- **ABOUT THIS EXERCISE**
Show each line of the data below that has the string "transpose" in it.

- **RECORDS SHOWN**
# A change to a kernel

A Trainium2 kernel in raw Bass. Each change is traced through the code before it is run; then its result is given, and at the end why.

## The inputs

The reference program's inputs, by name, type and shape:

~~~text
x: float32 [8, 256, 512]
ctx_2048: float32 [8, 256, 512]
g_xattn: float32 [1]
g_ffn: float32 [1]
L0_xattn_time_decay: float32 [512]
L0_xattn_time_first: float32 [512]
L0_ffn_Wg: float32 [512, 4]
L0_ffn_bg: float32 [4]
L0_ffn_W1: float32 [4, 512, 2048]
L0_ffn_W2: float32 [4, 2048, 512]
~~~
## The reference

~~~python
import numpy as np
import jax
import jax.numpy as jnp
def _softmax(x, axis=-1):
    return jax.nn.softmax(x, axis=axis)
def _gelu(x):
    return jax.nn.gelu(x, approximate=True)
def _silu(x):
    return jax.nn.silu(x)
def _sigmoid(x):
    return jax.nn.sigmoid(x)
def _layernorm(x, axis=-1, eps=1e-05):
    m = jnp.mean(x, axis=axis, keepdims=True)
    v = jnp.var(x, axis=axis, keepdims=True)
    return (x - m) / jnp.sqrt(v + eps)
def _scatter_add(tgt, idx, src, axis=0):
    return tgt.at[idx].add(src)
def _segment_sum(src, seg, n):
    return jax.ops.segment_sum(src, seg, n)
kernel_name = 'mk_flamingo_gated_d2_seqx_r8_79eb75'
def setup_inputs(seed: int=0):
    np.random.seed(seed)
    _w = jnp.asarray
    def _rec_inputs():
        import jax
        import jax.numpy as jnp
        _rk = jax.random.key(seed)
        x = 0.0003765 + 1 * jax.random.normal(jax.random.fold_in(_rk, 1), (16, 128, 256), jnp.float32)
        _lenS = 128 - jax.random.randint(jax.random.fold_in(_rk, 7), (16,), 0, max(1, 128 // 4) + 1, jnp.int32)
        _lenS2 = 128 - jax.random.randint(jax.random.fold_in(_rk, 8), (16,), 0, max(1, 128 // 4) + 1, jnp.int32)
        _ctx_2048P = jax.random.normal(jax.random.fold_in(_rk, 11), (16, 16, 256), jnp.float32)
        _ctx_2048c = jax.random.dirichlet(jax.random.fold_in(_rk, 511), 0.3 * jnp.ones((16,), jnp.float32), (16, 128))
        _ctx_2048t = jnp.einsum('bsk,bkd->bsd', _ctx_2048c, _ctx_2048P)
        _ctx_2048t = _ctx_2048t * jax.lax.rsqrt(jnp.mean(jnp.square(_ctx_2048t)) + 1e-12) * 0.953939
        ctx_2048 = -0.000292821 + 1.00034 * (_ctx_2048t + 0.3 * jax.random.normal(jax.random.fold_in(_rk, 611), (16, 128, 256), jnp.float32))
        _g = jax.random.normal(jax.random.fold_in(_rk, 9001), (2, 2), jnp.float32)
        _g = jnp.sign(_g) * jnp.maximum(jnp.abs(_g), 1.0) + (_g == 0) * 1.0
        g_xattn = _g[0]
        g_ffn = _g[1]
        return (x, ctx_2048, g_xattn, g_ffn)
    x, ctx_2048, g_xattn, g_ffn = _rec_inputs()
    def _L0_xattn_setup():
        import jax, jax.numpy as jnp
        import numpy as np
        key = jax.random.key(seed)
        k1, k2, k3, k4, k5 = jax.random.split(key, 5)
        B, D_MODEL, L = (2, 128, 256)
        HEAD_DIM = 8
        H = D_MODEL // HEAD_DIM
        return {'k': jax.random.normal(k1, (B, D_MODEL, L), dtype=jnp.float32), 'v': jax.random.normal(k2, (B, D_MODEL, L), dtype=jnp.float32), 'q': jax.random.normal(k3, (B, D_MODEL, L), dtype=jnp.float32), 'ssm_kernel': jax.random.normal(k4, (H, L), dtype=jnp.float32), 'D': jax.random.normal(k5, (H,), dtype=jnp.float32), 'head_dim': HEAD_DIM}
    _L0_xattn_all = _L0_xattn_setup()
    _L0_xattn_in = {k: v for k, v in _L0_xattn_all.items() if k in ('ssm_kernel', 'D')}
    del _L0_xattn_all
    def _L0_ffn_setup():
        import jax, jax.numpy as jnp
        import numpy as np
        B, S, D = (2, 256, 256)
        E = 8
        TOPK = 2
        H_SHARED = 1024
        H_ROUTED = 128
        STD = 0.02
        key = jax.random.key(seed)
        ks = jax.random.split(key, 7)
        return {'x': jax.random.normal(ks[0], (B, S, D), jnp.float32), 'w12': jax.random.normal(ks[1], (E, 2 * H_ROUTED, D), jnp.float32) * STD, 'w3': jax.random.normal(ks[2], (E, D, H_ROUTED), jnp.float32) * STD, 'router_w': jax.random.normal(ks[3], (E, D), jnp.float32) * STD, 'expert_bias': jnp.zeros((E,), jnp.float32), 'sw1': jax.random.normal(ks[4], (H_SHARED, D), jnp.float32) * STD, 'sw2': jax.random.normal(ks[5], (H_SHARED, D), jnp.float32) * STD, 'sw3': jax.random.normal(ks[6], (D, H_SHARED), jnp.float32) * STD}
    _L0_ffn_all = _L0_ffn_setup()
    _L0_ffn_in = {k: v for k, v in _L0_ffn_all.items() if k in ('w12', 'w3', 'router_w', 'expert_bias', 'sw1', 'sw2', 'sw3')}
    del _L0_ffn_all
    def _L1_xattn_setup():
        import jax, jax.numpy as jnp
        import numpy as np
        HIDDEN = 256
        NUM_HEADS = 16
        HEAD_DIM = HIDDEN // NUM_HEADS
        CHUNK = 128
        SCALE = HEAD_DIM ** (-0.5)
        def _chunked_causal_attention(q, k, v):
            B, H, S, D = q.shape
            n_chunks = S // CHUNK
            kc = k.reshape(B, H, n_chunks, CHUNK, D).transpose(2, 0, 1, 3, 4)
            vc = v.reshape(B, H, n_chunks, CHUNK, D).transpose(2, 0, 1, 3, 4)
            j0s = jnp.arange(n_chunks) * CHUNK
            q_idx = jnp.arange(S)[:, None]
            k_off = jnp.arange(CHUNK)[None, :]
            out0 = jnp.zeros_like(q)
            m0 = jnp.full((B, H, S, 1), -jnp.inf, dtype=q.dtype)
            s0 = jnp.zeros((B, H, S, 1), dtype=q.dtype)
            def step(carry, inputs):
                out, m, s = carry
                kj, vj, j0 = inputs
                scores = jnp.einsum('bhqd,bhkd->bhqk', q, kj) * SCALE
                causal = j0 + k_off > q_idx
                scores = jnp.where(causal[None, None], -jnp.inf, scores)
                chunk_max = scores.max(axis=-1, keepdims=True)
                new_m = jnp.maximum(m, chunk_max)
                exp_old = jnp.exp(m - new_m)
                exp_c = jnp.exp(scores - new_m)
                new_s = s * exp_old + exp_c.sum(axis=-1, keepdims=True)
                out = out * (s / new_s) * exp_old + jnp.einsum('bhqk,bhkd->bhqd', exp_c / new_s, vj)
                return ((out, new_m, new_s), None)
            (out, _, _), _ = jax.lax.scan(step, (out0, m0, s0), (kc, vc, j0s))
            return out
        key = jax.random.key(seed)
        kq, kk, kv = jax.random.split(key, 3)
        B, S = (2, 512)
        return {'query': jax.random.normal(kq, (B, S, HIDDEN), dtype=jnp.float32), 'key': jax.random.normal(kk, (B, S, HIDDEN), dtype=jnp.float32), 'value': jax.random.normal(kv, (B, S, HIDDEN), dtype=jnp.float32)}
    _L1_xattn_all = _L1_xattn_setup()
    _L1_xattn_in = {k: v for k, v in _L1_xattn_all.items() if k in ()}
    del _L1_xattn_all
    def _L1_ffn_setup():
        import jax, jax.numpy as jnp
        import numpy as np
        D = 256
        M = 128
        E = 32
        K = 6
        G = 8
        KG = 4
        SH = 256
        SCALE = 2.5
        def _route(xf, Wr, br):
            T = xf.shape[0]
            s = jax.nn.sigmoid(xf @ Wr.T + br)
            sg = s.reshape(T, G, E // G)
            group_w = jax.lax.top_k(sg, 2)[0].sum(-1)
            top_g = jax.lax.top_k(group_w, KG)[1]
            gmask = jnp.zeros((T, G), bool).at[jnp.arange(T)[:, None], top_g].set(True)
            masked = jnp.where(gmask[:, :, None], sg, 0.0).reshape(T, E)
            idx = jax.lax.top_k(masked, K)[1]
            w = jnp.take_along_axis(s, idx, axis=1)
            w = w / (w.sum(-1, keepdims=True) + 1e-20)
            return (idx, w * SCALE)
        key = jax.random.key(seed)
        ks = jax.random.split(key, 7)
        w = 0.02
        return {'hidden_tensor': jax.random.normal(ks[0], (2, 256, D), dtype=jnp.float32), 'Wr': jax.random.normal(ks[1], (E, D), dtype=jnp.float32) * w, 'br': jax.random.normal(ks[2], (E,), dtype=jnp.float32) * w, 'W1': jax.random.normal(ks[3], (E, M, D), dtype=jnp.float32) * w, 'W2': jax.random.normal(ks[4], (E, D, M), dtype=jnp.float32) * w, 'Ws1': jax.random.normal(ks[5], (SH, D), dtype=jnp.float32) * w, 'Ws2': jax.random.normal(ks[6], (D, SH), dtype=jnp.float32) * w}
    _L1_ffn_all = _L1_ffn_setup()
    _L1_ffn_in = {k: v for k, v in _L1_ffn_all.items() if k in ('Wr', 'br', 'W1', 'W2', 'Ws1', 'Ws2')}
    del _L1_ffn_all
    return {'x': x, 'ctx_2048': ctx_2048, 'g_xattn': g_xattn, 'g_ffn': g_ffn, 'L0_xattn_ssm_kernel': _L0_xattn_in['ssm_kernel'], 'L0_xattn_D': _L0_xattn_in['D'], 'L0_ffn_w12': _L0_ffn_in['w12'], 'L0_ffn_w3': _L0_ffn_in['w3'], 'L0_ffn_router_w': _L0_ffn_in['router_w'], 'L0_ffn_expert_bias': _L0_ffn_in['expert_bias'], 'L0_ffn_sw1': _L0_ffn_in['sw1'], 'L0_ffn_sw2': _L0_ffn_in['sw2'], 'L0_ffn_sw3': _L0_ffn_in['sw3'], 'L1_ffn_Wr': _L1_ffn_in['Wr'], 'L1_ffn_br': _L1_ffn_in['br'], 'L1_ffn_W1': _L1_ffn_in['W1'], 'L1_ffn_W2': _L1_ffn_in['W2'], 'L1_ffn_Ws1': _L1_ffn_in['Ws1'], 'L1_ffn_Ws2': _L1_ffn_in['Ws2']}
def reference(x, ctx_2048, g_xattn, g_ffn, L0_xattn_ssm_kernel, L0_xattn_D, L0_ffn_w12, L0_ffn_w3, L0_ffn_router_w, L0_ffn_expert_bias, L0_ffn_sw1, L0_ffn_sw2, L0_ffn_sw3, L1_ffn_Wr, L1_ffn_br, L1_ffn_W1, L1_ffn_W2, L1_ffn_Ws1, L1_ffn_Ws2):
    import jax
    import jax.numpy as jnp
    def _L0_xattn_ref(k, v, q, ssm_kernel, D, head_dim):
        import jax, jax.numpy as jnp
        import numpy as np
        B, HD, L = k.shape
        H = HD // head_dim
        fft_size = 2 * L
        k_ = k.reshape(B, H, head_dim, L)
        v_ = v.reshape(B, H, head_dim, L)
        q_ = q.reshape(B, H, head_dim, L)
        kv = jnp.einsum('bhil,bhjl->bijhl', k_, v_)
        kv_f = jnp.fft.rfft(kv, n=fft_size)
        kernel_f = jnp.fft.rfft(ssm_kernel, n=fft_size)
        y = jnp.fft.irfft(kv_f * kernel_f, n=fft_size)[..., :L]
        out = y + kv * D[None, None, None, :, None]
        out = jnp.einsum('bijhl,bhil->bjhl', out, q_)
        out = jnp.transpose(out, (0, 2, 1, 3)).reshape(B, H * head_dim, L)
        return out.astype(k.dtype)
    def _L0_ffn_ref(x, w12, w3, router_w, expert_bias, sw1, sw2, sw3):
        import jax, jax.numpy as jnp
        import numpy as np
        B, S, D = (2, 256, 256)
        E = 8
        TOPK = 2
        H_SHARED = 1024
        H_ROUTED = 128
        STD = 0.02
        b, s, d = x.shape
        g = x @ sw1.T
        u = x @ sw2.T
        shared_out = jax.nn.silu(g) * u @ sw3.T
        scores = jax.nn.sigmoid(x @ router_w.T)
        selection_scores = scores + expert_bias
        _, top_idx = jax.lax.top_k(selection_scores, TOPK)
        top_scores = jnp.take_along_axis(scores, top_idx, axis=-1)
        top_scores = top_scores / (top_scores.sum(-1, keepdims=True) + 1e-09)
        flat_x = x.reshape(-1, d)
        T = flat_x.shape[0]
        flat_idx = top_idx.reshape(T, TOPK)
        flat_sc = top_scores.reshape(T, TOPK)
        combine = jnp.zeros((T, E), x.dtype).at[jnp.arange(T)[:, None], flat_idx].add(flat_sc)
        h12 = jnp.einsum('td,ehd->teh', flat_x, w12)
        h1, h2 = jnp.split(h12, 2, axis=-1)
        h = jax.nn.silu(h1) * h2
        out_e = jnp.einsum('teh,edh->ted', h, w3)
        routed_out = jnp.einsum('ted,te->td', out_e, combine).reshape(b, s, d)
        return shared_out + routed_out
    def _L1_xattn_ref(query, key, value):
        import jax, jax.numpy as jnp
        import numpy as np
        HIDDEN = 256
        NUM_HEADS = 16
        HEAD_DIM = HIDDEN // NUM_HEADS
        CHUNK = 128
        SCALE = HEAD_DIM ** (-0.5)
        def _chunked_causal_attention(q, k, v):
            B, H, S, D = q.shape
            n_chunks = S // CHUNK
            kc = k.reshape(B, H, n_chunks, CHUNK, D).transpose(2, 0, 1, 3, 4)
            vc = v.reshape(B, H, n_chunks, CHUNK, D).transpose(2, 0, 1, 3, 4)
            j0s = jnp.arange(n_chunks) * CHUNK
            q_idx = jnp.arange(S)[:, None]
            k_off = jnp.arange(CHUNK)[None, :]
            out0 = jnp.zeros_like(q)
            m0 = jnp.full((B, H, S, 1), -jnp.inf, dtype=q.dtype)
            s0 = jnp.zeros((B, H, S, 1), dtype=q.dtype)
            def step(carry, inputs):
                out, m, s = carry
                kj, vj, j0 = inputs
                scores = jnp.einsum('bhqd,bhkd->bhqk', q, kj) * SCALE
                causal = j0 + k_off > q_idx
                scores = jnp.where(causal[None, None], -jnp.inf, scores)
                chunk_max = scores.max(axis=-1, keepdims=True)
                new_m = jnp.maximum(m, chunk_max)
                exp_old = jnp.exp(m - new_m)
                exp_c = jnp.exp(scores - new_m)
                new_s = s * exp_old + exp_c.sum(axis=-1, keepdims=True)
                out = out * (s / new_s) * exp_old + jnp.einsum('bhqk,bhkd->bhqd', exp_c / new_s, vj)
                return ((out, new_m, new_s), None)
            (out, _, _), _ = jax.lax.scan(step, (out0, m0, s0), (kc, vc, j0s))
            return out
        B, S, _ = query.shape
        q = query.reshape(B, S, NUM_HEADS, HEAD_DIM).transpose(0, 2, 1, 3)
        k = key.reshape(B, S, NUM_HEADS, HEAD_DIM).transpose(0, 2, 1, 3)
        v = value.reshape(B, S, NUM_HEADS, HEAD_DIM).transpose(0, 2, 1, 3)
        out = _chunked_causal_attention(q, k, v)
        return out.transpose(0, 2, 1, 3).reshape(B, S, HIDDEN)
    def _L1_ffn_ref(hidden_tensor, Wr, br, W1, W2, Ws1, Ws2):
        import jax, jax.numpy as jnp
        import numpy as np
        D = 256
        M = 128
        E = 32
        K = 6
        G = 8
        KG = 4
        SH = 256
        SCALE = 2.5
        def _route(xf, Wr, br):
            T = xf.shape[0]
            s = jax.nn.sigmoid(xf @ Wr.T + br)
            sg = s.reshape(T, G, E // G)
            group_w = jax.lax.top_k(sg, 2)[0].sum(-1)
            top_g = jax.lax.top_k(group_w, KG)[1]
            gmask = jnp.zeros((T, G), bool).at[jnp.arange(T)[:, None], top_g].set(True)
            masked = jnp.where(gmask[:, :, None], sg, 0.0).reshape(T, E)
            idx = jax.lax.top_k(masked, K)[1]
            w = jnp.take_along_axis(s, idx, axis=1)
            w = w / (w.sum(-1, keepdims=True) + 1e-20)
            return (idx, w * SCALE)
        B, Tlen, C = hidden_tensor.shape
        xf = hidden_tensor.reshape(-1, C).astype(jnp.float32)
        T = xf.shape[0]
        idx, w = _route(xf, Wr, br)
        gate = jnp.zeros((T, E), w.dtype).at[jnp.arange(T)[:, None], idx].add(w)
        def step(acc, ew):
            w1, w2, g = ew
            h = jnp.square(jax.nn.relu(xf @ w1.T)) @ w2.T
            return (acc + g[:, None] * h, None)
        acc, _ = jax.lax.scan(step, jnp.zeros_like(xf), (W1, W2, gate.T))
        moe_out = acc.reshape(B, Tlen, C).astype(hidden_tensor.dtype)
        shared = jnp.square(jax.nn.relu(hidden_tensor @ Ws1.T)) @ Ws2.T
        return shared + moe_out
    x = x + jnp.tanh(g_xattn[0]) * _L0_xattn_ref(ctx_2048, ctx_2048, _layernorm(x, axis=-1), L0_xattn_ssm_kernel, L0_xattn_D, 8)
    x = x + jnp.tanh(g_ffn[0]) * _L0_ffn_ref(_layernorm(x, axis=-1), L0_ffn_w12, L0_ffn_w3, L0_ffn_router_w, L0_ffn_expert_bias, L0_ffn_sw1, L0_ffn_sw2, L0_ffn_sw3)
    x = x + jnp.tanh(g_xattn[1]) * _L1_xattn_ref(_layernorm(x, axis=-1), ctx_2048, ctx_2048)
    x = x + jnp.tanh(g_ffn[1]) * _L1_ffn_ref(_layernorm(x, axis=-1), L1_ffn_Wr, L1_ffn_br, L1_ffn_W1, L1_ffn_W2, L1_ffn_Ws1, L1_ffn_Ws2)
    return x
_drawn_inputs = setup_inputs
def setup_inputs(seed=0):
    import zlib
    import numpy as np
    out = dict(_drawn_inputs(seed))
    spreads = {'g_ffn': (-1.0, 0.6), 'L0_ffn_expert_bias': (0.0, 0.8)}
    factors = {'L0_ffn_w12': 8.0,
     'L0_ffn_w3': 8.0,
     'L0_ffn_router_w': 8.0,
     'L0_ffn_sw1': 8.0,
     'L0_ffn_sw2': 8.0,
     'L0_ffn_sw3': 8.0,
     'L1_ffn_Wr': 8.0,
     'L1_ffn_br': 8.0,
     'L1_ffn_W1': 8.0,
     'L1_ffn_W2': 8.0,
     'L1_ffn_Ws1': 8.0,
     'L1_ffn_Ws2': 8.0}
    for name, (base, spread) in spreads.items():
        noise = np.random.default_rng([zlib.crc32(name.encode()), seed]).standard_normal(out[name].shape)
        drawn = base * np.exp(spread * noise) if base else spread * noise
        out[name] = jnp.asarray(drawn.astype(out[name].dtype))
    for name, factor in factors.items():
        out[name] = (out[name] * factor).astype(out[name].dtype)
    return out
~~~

- **REPLY TO THE TASK**
            kc = k.reshape(B, H, n_chunks, CHUNK, D).transpose(2, 0, 1, 3, 4)
            vc = v.reshape(B, H, n_chunks, CHUNK, D).transpose(2, 0, 1, 3, 4)
        out = jnp.transpose(out, (0, 2, 1, 3)).reshape(B, H * head_dim, L)
            kc = k.reshape(B, H, n_chunks, CHUNK, D).transpose(2, 0, 1, 3, 4)
            vc = v.reshape(B, H, n_chunks, CHUNK, D).transpose(2, 0, 1, 3, 4)
        q = query.reshape(B, S, NUM_HEADS, HEAD_DIM).transpose(0, 2, 1, 3)
        k = key.reshape(B, S, NUM_HEADS, HEAD_DIM).transpose(0, 2, 1, 3)
        v = value.reshape(B, S, NUM_HEADS, HEAD_DIM).transpose(0, 2, 1, 3)
        return out.transpose(0, 2, 1, 3).reshape(B, S, HIDDEN)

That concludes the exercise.